In Spagna, il fatto che la sinistra sia al potere, crea una situazione scomoda tanto che una parte del PSOE si trova a dover dare orientamenti di opposizione al sindacato anche se è al governo. Il fatto che in Italia la sinistra sia libera di non dover attaccare essendo all’opposizione, può permetterle ad esempio di riproporre battaglie antifasciste contro Fratelli d’Italia per deviare il malcontento e la rabbia e impedire che la classe operaia possa muoversi sul suo terreno di classe. In effetti, lo spauracchio del “pericolo fascista” sventolato nella campagna elettorale è servito essenzialmente per spingere gli esitanti alle urne, per arginare il dilagare della comprensione che, elezione dopo elezione, le condizioni di vita non hanno fatto che peggiorare, sotto qualsiasi governo, di qualsiasi colore. Non a caso l’allerta per la difesa della democrazia è restata in piedi anche dopo le elezioni, con manifestazioni e scontri di piazza salutate e sostenute dal PD, da Sinistra Italiana e Europa Verde, Radicali e via dicendo. E sicuramente sarà una carta da utilizzare ancora nel loro attuale ruolo di opposizione al governo.
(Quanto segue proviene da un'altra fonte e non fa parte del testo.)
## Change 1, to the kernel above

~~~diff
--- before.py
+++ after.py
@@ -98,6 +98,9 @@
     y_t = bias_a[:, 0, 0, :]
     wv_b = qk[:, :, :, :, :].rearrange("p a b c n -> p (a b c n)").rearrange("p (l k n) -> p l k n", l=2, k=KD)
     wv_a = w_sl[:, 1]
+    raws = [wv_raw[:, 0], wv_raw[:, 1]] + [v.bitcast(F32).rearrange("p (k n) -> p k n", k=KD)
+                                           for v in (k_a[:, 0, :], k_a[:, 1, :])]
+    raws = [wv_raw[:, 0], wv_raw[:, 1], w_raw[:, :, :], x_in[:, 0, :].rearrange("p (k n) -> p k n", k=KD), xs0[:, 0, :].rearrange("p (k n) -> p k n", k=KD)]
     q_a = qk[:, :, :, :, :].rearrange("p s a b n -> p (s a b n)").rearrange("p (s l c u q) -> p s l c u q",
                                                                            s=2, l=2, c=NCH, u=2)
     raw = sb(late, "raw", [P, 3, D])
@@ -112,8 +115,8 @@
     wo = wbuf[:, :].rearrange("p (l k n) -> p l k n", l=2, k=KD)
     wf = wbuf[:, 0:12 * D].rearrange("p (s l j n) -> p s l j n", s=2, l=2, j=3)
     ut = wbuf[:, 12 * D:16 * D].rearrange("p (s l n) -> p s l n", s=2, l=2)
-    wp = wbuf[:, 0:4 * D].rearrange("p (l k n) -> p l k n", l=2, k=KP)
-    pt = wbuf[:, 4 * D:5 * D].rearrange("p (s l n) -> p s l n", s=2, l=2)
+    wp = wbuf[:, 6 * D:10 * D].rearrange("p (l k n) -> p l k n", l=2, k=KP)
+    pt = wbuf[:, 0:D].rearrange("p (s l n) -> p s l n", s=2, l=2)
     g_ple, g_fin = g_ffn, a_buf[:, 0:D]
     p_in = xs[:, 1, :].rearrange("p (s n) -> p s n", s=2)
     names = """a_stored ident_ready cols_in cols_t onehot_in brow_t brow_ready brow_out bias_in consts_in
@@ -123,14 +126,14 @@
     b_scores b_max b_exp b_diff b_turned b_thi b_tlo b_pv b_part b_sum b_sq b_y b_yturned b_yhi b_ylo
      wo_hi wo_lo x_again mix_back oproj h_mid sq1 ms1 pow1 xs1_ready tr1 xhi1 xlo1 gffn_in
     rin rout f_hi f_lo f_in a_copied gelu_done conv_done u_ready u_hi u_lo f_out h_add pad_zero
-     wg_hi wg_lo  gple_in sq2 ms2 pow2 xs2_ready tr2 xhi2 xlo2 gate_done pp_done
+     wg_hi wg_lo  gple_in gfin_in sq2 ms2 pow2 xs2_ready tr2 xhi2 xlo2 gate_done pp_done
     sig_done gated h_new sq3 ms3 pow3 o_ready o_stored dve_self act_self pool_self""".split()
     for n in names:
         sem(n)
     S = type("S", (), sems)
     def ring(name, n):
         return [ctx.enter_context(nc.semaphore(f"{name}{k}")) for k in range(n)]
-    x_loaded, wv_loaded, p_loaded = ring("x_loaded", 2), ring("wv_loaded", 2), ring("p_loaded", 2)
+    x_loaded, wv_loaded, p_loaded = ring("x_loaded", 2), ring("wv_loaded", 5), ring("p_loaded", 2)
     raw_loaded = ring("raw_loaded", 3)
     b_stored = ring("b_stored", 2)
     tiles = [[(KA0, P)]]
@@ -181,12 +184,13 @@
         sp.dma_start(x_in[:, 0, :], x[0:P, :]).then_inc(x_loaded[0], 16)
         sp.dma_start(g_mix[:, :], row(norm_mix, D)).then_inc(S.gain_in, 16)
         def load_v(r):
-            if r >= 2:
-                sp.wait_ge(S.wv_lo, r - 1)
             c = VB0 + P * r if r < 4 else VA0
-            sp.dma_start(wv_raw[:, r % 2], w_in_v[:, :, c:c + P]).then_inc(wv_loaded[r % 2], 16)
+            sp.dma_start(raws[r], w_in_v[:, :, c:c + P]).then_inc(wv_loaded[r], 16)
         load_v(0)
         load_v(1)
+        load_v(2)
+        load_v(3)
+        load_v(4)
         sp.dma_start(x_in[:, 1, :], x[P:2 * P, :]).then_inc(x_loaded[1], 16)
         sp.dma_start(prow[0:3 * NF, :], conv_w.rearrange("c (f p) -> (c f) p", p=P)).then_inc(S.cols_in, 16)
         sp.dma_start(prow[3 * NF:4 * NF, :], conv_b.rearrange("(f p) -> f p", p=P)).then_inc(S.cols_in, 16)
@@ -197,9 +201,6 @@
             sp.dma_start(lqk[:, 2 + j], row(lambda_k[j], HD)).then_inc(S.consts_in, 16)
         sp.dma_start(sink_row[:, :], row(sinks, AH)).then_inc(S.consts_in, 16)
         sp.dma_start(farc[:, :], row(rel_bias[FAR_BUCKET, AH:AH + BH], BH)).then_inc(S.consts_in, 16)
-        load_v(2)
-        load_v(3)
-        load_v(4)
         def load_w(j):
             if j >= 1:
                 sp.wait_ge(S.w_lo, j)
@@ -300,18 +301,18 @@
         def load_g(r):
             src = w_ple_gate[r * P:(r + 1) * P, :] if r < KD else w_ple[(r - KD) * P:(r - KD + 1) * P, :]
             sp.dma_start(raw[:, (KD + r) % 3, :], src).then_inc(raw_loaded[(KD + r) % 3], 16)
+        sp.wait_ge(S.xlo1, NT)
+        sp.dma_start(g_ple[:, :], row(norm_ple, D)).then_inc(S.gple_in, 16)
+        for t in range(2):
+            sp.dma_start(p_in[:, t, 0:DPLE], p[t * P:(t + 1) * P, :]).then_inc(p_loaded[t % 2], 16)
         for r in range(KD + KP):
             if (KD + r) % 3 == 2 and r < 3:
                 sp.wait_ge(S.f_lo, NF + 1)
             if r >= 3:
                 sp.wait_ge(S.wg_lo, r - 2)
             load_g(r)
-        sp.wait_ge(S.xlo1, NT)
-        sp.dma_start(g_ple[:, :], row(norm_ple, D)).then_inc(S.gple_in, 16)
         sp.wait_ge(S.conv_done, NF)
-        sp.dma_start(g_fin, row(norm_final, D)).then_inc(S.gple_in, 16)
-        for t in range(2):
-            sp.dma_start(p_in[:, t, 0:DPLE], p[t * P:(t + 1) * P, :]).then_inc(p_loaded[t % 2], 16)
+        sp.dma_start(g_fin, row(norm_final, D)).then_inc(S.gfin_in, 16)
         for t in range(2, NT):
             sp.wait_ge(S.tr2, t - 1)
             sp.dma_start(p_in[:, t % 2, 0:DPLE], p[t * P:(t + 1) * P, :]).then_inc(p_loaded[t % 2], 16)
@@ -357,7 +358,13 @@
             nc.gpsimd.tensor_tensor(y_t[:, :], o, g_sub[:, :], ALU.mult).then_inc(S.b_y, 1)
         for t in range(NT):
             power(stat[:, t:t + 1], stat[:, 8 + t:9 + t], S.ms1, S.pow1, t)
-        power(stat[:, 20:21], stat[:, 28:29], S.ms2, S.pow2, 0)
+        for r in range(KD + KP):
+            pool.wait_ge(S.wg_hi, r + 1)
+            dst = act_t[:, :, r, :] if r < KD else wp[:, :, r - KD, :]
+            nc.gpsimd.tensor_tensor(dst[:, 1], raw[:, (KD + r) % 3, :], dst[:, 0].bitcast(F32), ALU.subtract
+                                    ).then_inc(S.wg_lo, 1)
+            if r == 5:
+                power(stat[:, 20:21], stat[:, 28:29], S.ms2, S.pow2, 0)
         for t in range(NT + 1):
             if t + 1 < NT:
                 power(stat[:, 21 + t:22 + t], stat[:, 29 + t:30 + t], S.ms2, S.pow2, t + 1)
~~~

Del resto, i segnali di una forte rabbia nella classe operaia internazionale e la ripresa delle lotte in Gran Bretagna, negli Stati Uniti, in Spagna, in Belgio[6], contro lo stesso aumento dell’inflazione, lo stesso aumento dei prezzi, lo stesso peggioramento che subiscono qui i proletari, non possono che suonare un campanello d’allarme sulla necessità per la borghesia di avere una copertura a sinistra che possa prevenire o per lo meno arginare delle risposte più ampie anche in Italia. Dei primi toni più “combattivi” già si mostrano da parte del PD rispetto al governo di destra, ma ancora di più questo inizio di radicalismo lo si avverte in tutte quelle situazioni di lotta che abbiamo citato prima, all’ex-Ilva, alla Whirlpool, ecc. dove l’azione dei sindacati ufficiali, ma soprattutto dei vari sindacati e comitati di base, è molto attiva nel settorializzare la lotta, nell’indicare in questa o quella multinazionale o nella delocalizzazione il nemico e soprattutto nel fare appello allo Stato perché si faccia difensore non dei lavoratori in quanto tali, ma in quanto lavoratori di una azienda che potrebbe essere redditizia ma che l’incapacità gestionale o l’ingordigia dei proprietari porta alla chiusura.
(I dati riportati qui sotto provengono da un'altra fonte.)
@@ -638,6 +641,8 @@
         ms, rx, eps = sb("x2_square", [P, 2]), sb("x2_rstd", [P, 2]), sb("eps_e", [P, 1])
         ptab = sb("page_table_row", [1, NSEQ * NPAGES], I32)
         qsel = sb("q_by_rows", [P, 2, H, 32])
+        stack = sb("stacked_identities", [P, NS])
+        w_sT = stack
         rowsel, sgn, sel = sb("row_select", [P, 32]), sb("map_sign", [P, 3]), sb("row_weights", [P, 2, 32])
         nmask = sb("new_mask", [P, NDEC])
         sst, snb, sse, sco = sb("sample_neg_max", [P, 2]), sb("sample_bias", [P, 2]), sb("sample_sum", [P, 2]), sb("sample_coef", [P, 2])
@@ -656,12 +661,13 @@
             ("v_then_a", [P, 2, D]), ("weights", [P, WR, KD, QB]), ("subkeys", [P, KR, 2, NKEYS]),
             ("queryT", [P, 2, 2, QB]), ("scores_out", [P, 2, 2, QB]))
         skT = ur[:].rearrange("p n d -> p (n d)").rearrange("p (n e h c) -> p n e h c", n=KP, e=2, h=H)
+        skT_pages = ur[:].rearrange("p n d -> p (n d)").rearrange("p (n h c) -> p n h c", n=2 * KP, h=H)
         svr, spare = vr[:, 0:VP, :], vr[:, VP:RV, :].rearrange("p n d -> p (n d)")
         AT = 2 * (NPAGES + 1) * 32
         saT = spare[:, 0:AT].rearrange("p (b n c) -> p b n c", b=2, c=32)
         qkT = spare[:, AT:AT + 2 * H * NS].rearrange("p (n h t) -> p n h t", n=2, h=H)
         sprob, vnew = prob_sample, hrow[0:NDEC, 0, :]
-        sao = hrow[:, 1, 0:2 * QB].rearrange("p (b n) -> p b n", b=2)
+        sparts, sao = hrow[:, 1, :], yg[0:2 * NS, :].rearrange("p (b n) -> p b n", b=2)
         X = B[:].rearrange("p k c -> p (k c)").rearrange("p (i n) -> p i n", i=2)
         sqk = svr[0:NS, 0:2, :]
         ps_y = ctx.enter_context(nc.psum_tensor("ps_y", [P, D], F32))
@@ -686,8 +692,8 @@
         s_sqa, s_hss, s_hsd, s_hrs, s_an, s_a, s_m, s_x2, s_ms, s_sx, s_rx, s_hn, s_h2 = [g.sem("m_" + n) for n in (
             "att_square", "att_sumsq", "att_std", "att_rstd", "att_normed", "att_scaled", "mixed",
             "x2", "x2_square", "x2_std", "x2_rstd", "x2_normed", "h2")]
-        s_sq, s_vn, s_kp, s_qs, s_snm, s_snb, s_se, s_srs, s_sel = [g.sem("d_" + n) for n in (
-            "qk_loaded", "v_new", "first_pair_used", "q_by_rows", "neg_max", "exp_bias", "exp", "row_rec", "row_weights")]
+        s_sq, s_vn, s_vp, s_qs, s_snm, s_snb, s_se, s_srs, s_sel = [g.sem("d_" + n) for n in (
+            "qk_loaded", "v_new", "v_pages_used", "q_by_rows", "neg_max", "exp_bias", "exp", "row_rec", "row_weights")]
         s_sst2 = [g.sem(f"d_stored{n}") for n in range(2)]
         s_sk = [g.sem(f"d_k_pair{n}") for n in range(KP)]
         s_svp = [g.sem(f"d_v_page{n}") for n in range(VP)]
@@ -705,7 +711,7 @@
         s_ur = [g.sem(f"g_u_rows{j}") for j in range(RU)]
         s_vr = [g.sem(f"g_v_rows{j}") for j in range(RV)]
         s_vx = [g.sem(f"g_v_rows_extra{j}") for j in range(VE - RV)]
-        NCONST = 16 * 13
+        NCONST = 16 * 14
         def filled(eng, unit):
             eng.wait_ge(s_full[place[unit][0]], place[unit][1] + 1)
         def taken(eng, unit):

I proletari in Italia, come i proletari di ogni paese non possono farsi illusioni sui cambi di governo, su questo o quel partito della classe dominante. L’unica forza che può cambiare lo stato di cose presente sta nelle mani del proletariato, nella lotta di difesa delle sue condizioni di vita, nell’unità delle sue lotte al di là di ogni logica sindacale.

Eva, 12 dicembre 2022

 

[4] Movimento Sociale Italiano di Almirante, divenuto in seguito Alleanza Nazionale con Fini, fino al 2008 quando insieme a Berlusconi fu fondato il nuovo partito Il Popolo della Libertà. Fratelli d’Italia viene fondato nel 2012 da La Russa, Crosetto e Meloni che lo presiede dal 2014.

[5] https://www.geopolitica.info/spese-militari-nuovo-corso-italia/, la corsa agli armamenti è un obiettivo di tutti gli Stati: la Germania prevede uno stanziamento di circa 100 miliardi entro il 2024, il budget per la difesa della Francia nel 2023 sarebbe di 43,9 miliardi di euro, con un aumento di 3 miliardi di euro rispetto al 2022, ben oltre il 2% del PIL deciso dalla NATO.